Website analytics data (cookies, browsing behaviour, IP addresses) is retained for a maximum of 26 months.

Once data has been destroyed, it cannot be recovered.

Form Respondents may request deletion of their personal information by contacting us or the relevant customer organisation. Such requests will be handled in consultation with the customer, as the data is owned by them.

14. Rescinding Consent

Customers may rescind their consent for us to hold their data at any time by providing written notice. Upon receiving such notice, we will work with the customer to return or destroy their data in accordance with our Platform Services Agreement.

Form Respondents may withdraw their consent by contacting the customer organisation or by contacting us directly.
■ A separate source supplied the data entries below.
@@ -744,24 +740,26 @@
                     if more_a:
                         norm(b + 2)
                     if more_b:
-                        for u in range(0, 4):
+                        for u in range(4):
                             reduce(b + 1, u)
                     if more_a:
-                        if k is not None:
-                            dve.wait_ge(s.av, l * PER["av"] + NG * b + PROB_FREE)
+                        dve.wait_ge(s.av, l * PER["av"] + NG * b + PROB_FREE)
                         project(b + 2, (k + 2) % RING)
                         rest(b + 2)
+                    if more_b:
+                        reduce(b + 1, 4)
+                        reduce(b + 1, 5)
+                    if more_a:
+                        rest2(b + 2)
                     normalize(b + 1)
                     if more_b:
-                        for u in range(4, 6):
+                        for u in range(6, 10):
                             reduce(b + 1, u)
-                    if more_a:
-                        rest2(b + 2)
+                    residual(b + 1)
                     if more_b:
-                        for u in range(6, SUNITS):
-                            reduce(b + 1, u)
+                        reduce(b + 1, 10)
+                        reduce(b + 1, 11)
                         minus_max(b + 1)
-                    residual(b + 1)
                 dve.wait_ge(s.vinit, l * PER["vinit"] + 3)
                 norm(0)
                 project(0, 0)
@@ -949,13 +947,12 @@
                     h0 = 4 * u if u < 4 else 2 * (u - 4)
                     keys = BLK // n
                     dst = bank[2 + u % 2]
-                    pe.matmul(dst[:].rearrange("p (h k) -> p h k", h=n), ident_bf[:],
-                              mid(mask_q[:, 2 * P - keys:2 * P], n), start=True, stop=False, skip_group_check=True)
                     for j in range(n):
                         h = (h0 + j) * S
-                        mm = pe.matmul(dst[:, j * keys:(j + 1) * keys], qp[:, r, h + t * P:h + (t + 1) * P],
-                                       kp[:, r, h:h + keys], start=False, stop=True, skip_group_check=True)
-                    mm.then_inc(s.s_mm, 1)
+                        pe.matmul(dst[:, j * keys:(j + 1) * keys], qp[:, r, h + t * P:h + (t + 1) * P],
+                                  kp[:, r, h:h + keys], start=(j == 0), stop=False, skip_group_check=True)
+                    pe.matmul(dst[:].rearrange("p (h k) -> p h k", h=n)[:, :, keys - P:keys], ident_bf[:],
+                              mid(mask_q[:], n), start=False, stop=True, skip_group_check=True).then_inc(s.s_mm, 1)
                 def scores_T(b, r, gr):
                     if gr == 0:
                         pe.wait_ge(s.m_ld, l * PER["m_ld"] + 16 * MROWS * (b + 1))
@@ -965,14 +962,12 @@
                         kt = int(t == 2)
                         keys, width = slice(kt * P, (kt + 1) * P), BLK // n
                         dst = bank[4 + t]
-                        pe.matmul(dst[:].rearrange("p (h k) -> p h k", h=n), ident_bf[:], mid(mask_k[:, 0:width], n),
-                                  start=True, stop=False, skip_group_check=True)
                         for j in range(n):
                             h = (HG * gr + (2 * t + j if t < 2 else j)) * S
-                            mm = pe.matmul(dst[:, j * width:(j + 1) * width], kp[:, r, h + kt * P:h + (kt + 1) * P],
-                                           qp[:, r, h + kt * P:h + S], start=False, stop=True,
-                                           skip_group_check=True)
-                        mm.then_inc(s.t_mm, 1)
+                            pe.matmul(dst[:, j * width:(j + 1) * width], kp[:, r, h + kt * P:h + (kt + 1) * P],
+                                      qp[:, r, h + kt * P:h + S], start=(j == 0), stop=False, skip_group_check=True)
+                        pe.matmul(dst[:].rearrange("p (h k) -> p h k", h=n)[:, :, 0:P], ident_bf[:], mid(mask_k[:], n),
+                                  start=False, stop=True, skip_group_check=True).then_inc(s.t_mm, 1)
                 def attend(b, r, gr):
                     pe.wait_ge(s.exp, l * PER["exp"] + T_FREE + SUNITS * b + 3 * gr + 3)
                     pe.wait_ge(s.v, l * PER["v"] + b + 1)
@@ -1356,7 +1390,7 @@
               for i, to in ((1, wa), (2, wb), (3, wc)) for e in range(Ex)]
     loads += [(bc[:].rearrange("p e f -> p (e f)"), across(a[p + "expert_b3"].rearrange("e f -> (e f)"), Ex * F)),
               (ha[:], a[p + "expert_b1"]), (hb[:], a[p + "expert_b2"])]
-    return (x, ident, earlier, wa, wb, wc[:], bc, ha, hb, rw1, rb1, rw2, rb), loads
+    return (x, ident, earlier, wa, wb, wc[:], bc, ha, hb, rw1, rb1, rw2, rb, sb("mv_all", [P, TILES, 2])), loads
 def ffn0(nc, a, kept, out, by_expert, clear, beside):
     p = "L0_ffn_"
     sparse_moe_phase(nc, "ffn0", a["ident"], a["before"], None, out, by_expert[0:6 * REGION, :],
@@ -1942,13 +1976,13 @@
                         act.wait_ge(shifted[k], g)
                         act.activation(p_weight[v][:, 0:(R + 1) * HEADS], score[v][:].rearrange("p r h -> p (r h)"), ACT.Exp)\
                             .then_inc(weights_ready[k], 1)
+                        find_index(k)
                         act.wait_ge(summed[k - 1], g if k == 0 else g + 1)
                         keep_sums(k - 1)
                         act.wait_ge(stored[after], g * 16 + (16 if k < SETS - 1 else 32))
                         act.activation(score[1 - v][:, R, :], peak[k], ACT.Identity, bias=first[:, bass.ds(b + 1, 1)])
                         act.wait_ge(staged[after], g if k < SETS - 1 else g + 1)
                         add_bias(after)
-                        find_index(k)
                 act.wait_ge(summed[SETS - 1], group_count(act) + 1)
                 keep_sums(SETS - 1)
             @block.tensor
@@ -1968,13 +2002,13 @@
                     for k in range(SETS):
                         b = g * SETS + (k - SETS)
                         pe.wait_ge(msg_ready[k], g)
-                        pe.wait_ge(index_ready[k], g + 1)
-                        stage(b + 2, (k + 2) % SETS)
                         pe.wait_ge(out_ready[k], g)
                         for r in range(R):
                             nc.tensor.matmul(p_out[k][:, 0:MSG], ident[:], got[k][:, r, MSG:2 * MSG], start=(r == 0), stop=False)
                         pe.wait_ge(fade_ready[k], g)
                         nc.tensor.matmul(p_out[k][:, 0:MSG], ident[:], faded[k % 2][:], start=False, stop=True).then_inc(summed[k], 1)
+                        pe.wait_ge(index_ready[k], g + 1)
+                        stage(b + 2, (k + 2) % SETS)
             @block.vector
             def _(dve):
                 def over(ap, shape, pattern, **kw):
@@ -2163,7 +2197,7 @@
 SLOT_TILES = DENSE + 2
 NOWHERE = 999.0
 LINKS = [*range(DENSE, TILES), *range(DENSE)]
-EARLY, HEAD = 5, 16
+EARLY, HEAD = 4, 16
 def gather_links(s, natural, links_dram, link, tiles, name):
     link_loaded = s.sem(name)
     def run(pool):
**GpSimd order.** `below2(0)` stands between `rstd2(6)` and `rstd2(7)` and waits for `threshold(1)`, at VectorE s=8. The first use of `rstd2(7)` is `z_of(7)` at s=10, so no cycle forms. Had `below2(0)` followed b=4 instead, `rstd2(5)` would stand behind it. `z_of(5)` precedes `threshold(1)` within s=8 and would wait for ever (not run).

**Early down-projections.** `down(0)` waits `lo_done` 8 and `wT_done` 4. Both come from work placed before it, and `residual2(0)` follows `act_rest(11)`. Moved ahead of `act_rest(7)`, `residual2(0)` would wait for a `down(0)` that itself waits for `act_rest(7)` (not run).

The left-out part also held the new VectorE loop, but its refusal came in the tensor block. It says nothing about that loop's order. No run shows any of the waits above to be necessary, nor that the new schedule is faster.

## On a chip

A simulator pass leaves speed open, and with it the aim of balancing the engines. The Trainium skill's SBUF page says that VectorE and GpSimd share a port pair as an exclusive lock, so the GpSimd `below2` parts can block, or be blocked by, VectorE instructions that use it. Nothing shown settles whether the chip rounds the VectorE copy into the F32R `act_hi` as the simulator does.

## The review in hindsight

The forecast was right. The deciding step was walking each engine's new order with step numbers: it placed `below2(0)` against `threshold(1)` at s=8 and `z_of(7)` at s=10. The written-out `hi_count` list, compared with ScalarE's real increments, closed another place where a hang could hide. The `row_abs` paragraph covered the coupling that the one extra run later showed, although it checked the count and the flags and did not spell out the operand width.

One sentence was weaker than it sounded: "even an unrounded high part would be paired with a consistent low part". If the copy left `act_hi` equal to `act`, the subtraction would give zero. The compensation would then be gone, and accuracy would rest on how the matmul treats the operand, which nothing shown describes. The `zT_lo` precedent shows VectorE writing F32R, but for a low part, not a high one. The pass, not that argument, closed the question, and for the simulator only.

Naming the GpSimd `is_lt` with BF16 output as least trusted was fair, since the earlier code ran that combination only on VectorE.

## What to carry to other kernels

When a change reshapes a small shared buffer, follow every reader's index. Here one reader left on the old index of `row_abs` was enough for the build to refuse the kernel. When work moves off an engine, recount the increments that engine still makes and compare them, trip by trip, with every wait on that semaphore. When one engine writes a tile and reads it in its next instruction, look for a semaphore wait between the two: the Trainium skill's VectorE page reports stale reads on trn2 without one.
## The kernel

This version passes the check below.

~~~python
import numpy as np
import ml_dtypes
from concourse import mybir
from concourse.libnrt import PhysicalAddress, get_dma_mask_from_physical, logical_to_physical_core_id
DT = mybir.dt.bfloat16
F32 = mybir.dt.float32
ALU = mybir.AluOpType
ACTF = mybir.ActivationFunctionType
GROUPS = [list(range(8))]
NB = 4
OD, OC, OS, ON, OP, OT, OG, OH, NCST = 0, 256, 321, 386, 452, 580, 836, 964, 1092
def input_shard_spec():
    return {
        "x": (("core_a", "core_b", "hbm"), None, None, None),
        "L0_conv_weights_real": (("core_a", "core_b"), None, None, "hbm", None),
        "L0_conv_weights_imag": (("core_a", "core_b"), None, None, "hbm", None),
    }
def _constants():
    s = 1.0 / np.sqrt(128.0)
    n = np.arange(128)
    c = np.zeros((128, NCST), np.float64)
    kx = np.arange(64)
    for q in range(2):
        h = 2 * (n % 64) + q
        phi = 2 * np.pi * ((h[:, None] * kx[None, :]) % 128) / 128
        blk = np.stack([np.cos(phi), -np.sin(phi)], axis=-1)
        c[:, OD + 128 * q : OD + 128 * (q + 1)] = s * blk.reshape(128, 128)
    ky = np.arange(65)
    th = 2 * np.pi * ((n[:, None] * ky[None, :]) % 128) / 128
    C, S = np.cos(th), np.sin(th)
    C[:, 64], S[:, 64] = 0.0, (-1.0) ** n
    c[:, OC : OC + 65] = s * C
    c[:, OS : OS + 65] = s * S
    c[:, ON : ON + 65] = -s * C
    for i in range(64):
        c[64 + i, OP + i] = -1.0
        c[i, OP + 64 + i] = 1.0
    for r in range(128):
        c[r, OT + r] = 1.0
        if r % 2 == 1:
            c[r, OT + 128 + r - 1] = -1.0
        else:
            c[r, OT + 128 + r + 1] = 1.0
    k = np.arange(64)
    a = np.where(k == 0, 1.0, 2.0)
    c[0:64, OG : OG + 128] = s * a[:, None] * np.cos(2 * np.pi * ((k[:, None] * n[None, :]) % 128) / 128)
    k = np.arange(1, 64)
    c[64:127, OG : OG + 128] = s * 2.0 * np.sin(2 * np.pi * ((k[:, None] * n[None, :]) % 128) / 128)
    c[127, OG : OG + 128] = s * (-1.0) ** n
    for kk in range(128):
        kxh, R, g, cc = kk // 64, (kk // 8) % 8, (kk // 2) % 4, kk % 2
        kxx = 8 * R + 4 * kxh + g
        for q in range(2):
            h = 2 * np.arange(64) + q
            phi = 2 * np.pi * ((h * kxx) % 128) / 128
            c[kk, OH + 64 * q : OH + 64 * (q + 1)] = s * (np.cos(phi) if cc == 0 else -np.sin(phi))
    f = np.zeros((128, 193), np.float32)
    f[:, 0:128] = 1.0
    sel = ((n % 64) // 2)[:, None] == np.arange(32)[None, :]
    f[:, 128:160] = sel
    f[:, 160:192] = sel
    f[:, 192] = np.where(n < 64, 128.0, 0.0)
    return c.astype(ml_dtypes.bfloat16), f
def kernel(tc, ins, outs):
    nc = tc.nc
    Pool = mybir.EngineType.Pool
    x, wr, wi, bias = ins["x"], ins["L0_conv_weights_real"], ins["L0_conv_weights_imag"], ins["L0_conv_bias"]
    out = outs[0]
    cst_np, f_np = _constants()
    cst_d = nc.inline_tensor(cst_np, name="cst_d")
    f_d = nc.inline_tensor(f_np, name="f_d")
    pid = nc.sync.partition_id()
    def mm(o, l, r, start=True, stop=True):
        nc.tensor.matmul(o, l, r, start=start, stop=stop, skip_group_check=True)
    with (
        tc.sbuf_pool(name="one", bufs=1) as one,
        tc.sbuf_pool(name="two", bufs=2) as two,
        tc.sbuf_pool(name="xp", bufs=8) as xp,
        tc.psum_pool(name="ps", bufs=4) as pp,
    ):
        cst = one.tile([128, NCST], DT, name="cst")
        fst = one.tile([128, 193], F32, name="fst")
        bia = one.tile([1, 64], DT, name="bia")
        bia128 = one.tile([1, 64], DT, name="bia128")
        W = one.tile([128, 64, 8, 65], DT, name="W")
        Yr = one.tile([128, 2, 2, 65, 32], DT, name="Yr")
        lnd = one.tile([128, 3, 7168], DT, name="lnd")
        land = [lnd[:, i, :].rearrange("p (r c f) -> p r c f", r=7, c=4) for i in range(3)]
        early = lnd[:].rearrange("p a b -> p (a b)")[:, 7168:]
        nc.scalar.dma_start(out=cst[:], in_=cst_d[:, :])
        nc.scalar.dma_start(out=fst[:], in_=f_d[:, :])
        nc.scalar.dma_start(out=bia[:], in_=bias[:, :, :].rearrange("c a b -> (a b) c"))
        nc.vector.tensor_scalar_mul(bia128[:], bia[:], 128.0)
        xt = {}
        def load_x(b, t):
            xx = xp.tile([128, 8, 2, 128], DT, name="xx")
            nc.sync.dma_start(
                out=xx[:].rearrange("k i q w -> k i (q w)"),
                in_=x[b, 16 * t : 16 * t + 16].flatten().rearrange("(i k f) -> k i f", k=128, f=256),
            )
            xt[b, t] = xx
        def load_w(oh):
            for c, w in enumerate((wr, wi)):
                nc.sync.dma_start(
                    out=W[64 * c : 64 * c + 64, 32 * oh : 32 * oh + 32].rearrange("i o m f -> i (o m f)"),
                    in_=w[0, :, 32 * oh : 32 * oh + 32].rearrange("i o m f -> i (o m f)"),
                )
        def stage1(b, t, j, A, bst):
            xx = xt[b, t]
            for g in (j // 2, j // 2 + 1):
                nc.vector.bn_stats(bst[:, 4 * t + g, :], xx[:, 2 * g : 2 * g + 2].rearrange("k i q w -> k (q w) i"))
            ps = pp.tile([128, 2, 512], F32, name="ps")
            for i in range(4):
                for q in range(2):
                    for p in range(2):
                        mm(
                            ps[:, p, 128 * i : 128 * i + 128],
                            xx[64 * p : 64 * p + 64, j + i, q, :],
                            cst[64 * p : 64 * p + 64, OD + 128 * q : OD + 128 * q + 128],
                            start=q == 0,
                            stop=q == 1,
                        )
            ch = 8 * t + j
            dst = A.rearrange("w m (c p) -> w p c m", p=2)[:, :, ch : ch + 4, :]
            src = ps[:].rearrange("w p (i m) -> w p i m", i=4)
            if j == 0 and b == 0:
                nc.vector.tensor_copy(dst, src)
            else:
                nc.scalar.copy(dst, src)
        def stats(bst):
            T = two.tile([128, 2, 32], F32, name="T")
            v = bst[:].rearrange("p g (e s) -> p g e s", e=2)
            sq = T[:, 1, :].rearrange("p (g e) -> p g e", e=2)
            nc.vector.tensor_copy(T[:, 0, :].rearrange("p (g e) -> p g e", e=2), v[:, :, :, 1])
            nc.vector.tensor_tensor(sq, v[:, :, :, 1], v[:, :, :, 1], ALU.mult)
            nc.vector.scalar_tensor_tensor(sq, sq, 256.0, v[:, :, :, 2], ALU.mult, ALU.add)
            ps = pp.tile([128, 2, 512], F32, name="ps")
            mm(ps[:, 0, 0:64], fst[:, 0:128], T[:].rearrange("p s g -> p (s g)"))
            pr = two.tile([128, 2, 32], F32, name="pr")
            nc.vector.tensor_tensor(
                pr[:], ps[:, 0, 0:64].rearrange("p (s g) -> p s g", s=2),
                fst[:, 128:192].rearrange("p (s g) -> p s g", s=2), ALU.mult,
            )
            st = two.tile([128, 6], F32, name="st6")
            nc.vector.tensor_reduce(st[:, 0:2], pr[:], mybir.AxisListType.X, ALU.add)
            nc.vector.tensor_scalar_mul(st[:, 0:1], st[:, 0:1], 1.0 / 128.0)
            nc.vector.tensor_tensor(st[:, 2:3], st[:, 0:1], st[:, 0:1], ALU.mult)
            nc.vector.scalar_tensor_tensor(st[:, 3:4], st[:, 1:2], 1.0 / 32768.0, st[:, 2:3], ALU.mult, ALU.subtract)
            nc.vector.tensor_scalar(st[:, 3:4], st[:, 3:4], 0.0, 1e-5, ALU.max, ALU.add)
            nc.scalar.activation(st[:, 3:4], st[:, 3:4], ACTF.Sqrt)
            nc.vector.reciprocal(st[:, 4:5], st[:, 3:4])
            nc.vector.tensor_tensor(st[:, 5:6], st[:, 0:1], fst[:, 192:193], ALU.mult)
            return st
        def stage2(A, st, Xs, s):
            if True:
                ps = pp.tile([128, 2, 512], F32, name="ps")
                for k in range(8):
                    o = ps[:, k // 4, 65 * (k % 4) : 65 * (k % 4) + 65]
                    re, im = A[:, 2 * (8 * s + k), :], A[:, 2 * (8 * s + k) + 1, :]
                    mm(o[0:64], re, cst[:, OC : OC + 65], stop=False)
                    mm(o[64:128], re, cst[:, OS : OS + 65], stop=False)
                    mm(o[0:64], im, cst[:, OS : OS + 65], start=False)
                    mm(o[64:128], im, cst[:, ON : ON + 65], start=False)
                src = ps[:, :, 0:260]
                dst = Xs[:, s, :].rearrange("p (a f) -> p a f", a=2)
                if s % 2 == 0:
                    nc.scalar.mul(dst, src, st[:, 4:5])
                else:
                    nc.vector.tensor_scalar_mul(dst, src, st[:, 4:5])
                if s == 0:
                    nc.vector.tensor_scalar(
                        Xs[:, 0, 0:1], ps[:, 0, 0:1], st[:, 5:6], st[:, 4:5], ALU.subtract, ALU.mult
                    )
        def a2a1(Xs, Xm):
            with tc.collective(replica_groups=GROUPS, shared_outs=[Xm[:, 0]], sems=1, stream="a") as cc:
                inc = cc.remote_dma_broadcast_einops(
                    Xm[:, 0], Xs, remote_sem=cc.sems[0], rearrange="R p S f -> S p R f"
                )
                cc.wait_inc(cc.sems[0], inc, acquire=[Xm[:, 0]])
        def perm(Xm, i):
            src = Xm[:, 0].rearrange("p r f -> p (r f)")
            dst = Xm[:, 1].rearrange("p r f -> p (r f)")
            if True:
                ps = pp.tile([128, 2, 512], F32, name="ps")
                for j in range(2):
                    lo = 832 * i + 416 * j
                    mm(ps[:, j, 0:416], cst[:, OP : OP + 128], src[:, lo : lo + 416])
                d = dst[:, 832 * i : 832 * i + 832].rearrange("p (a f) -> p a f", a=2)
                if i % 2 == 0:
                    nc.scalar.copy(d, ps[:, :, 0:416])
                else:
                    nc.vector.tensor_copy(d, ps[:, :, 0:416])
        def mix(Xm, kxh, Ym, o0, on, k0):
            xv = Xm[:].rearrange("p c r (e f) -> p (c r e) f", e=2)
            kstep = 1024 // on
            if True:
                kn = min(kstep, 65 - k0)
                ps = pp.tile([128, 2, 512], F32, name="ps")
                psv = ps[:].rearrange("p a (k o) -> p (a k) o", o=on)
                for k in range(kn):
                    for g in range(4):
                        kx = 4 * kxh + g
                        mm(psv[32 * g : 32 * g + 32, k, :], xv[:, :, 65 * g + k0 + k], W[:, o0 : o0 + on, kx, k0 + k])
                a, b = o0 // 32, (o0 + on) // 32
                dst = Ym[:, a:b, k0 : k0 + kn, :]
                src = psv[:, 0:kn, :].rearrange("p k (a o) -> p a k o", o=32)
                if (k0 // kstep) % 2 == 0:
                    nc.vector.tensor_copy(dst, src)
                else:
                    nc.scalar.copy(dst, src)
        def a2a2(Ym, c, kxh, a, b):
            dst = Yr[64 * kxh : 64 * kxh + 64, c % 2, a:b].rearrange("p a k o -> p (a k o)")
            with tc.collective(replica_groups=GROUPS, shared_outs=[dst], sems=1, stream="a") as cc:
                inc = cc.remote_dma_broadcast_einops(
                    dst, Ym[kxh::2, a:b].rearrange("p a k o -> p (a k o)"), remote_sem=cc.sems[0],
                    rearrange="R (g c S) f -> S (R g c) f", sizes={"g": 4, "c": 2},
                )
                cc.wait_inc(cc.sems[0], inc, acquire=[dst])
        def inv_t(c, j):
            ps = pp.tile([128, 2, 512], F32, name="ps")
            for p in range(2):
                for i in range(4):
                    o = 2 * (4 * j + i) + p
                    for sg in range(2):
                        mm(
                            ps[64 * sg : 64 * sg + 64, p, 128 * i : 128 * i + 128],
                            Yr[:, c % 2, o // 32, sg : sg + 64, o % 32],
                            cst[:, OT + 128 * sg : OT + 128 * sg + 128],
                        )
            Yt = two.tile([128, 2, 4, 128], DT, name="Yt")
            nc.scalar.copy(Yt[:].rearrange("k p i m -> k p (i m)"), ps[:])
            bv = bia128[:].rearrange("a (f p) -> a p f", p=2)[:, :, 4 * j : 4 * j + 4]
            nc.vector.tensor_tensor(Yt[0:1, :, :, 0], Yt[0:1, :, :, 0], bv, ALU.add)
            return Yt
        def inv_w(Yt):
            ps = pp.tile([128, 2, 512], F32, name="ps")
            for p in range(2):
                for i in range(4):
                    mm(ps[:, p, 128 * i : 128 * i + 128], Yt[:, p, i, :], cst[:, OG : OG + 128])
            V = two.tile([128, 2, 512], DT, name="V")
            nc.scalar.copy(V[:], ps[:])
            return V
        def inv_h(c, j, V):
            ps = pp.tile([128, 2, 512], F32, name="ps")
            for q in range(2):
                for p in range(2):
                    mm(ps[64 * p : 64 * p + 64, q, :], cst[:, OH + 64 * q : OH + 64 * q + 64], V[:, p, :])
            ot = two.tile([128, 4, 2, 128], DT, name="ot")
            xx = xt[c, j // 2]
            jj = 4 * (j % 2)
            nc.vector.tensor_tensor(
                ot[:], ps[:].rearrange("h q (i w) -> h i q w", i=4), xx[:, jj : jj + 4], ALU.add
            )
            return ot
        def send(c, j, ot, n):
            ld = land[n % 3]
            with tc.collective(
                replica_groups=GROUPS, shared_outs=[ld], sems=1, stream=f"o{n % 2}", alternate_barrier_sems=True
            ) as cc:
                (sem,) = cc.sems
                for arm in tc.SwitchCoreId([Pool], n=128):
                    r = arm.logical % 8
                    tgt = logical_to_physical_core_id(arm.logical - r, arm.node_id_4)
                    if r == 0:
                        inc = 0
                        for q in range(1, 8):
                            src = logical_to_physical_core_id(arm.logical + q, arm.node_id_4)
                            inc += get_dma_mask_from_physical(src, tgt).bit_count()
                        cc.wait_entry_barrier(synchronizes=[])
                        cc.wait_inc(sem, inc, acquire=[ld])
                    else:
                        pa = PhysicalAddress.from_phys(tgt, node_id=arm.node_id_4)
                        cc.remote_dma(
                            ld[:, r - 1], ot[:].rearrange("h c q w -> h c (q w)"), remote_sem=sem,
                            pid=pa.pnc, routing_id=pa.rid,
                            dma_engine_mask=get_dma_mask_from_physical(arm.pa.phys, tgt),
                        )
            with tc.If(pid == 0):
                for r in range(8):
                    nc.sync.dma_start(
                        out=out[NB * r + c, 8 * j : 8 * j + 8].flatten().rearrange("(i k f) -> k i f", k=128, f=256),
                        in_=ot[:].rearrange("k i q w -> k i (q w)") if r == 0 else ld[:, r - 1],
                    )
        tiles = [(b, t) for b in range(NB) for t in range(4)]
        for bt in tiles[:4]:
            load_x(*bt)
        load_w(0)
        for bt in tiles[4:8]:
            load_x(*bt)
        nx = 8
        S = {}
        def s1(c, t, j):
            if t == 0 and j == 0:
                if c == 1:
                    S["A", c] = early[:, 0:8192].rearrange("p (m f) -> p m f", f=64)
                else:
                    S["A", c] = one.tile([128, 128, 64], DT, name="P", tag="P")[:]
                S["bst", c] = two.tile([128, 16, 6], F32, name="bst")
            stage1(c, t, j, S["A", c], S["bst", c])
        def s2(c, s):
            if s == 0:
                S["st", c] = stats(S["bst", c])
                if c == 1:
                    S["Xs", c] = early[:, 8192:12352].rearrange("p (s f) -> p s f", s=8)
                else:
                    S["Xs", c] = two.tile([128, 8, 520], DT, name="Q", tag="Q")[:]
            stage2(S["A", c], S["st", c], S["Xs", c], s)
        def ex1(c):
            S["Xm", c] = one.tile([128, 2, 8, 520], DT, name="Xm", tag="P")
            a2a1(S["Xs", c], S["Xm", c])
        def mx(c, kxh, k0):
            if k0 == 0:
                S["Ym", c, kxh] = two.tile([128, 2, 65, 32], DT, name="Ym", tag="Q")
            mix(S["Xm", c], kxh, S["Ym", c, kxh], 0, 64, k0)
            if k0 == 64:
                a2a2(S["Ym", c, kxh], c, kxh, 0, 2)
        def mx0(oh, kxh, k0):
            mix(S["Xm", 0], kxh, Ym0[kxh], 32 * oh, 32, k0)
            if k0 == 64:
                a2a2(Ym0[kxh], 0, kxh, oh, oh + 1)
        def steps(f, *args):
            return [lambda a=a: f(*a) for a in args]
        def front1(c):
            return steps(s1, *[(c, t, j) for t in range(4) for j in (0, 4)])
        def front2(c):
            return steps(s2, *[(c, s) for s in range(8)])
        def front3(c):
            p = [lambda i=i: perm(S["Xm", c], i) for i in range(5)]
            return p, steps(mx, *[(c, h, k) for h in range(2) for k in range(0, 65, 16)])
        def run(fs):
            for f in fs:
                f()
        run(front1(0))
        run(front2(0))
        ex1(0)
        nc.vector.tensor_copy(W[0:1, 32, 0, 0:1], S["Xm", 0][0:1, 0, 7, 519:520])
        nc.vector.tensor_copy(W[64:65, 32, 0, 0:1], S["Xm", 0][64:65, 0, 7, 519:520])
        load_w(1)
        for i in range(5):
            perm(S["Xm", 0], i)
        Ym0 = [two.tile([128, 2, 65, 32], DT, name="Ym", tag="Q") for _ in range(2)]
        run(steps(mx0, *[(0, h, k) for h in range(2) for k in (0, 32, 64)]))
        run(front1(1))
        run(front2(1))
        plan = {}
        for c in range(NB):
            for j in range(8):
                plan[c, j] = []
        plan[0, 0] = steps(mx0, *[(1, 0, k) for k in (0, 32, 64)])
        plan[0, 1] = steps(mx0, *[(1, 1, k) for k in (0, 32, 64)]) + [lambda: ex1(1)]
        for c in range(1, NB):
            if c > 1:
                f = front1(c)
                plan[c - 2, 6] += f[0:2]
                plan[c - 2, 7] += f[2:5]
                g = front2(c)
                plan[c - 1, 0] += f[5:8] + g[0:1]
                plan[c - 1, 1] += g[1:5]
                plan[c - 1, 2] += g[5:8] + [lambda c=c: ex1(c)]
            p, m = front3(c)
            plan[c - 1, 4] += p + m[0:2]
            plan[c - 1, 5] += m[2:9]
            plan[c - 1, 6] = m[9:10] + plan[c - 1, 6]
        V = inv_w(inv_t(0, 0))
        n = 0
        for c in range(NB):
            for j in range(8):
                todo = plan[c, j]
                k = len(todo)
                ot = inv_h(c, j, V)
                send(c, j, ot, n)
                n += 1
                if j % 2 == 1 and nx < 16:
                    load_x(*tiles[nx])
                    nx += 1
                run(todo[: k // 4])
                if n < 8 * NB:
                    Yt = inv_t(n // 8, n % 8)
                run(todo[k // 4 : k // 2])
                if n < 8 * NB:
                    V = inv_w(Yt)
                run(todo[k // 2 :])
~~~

We will take reasonable steps to action such requests, noting that some data may need to be retained where required by law.

15. Data Processing Agreements

For customers who require a formal Data Processing Agreement (DPA) — for example, organisations subject to the General Data Protection Regulation (GDPR) or other international privacy frameworks — we can provide a DPA addendum to the Platform Services Agreement on request. Please contact us using the details below.

16. Contact Us

If you have any questions about this Privacy Policy, wish to access or correct your personal information, or have a privacy complaint, please contact us:

Echo by Spacecubed Foundation Ltd

Email: hello@echoimpact.io

Address: 45 St Georges Terrace, Perth, Western Australia, 6000

We will respond to your query or complaint within a reasonable time. If you are not satisfied with our response, you may contact the Office of the Australian Information Commissioner at www.oaic.gov.au.